For organisations, it is a simple way to focus limited security effort. Instead of trying to fix every possible issue at once, you can map your applications, tools and controls against ten categories that cover the majority of serious web flaws seen in the wild. This makes it easier to prioritise investment, training and testing where they will have the most impact.

For developers, the Top 10 is a practical learning roadmap. It highlights the vulnerabilities that attackers actually exploit, then links to concrete guidance and examples. Teams that integrate the Top 10 into secure coding guidelines, code review checklists and onboarding can raise their security baseline. They can do this without adding heavy processes on day one.

Finally, many regulators, industry standards and customers now reference the OWASP Top 10. Knowing it well helps you respond to security questionnaires, align with external expectations and demonstrate that you are taking common web risks seriously.

 

When you should and should not use the OWASP Top 10

When you should use the OWASP Top 10

  1. As an awareness and training tool
    OWASP explicitly describes the Top 10 as a standard awareness document. It is ideal for onboarding developers, product owners and testers, and for structuring internal workshops or secure coding training. Treat each category as a theme to explore with examples from your own applications.
  2. As a starting point for an AppSec program
    If your organisation is early in its application security journey, the Top 10 is a good first map. You can review how your current controls, tests and tools line up against the ten risk areas, then use that to decide where to focus next, for example access control, misconfigurations or supply chain.
  3. As a shared language with stakeholders

The Top 10 gives security and engineering teams a simple way to explain issues to management, customers and vendors. Talking about “Broken Access Control” or “Software Supply Chain Failures” is often clearer than throwing around individual CVEs or tool findings.

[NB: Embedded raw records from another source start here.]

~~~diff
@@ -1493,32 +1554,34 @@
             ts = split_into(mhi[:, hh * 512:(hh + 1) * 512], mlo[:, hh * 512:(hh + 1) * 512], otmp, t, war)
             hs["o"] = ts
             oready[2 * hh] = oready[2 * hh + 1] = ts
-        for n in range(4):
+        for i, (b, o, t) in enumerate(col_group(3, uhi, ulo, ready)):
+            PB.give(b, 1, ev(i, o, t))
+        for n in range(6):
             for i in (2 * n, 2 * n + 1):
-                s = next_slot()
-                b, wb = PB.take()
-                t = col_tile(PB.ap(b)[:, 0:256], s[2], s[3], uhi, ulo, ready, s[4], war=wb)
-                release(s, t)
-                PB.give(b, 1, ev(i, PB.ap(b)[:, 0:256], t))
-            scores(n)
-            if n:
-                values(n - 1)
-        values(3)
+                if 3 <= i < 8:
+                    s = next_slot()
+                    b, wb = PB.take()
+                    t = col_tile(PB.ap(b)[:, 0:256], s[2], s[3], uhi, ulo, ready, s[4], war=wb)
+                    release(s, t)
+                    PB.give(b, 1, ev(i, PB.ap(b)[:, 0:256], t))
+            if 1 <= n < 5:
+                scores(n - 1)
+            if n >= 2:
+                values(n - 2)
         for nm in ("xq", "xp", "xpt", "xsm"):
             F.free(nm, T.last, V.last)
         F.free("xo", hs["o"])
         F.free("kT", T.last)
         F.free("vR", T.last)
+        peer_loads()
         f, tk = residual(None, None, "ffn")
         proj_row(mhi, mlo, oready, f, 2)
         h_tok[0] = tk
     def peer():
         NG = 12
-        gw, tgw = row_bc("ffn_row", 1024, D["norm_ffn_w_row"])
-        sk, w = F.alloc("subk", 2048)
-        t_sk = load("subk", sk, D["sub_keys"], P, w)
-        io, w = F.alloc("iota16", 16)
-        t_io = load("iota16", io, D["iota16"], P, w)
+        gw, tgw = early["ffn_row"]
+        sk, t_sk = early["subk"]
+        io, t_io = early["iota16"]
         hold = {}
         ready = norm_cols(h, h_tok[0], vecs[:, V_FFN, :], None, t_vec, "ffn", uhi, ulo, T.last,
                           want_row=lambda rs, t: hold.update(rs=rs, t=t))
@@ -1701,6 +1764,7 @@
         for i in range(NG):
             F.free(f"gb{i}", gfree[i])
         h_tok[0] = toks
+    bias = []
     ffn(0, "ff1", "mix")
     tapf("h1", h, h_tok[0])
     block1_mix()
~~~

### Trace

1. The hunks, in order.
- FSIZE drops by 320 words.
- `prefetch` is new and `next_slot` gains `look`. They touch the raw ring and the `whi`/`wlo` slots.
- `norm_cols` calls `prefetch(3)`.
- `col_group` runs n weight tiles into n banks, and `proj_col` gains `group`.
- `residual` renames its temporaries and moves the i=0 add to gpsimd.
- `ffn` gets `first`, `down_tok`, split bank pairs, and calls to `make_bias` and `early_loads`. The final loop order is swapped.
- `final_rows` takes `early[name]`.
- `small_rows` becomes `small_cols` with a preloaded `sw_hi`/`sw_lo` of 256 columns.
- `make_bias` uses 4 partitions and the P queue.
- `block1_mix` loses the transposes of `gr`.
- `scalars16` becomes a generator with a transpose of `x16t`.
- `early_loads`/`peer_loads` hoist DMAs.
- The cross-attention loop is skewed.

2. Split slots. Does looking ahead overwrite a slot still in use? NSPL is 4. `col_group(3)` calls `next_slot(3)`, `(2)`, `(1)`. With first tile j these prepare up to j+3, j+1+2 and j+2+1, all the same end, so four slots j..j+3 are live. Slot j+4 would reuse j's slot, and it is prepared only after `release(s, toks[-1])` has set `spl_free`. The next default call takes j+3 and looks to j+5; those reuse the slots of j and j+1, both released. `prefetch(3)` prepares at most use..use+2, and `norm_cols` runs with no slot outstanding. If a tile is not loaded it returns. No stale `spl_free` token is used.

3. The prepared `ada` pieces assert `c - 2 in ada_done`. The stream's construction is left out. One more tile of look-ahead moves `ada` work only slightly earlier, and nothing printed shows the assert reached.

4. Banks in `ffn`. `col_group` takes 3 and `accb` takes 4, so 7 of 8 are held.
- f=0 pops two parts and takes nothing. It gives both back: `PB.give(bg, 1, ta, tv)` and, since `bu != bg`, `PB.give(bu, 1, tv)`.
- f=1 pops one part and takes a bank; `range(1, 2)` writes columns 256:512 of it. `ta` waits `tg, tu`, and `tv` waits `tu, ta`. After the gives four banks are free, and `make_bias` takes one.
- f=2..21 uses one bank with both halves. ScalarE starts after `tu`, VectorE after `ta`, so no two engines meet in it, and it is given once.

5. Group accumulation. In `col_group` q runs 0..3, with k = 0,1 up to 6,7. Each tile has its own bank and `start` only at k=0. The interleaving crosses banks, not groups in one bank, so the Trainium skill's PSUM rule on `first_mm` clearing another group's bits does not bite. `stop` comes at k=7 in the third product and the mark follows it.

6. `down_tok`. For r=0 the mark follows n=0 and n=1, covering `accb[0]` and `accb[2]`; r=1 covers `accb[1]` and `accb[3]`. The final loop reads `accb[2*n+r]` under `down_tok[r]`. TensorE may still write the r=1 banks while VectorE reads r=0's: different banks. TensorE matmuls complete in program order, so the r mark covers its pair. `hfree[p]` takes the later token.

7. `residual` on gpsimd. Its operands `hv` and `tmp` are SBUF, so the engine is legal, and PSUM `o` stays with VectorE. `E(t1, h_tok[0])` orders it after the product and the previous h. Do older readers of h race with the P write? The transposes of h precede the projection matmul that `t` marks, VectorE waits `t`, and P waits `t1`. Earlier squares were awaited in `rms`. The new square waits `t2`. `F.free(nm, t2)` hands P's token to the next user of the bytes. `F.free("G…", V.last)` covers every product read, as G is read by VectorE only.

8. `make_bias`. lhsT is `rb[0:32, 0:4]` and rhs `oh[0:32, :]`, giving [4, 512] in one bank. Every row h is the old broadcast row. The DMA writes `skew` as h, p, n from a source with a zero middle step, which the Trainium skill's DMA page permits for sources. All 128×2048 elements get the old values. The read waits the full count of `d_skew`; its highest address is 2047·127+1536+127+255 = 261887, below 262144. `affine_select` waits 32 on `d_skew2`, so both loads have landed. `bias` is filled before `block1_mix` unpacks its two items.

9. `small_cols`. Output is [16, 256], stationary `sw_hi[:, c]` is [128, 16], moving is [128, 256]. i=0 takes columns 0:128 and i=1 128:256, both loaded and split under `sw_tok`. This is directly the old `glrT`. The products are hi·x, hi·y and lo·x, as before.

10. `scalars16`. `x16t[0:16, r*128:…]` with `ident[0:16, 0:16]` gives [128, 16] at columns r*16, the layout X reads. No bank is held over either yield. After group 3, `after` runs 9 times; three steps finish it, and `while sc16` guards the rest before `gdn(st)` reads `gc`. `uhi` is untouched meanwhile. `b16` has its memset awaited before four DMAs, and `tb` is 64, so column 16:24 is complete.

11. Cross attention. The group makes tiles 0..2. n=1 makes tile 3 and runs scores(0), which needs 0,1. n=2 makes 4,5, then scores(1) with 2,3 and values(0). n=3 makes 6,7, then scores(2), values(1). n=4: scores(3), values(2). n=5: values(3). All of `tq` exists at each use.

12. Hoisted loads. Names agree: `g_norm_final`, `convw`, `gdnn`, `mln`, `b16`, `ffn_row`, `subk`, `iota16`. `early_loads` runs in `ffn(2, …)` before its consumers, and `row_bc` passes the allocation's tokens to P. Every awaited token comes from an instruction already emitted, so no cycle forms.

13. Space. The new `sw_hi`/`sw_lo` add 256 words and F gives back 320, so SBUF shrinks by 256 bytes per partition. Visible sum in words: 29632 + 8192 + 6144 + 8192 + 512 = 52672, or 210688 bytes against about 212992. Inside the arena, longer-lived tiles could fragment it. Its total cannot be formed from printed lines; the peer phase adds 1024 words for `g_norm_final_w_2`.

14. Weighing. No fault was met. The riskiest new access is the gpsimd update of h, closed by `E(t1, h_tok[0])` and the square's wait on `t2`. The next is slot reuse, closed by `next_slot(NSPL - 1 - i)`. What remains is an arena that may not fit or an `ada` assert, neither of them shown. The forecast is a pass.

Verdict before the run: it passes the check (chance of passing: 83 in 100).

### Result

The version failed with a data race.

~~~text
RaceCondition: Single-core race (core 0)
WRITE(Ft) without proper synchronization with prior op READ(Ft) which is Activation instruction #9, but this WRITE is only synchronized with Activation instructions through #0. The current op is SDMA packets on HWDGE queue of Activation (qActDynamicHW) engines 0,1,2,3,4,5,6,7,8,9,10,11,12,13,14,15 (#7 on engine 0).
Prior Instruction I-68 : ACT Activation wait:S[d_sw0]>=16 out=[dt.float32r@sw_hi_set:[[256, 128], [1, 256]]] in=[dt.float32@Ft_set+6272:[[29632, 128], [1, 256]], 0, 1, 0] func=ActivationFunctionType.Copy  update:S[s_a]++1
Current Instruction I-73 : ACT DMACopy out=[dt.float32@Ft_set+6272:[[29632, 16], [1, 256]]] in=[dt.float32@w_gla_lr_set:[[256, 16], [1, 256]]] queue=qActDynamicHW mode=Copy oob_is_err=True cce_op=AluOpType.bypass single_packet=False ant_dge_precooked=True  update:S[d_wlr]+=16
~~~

When you should not use the OWASP Top 10

  1. Not as a complete security standard or checklist
    The Top 10 is not a full framework for building or assessing secure software. It does not cover all relevant risks, and it does not replace threat modelling, architecture reviews, secure design practices or broader risk management.
  2. Not as a strict compliance requirement
    Some procurement teams and customers write “must comply with OWASP Top 10” into contracts. That sounds precise but is hard to verify and easy to misunderstand. It is better to refer to more detailed standards, such as OWASP ASVS for requirements or OWASP SAMM for program maturity, and keep the Top 10 as context.
  3. Not as your only metric for progress
    Being “Top 10 compliant” does not mean your applications are secure. Mature organisations define their own risk picture and internal priorities, and use the OWASP Top 10 as one of several inputs, not the final goal.

 

Brain Glas mentioned a good point on this if you’re having doubts; “It’s basically impossible to create a Top 10 that exactly matches everyone’s experiences and perceptions. It’s basically a model and a baseline. The goal is to highlight risks that are important to address to raise the minimum bar for secure development globally. Every organization has its own “Top 10” (or Top 3) that they identify, focus on, and reduce as much as possible. You should update your own Top 10 more frequently. The OWASP Top 10 is updated every 3-4 years to provide stability and allow the industry time to focus.”

 

When will the new OWASP Top 10 come out?

OWASP has published the OWASP Top 10 2025 as a release candidate. This means the content is largely stable. The project team is still collecting feedback from the community before they finalise it as the official 2025 edition.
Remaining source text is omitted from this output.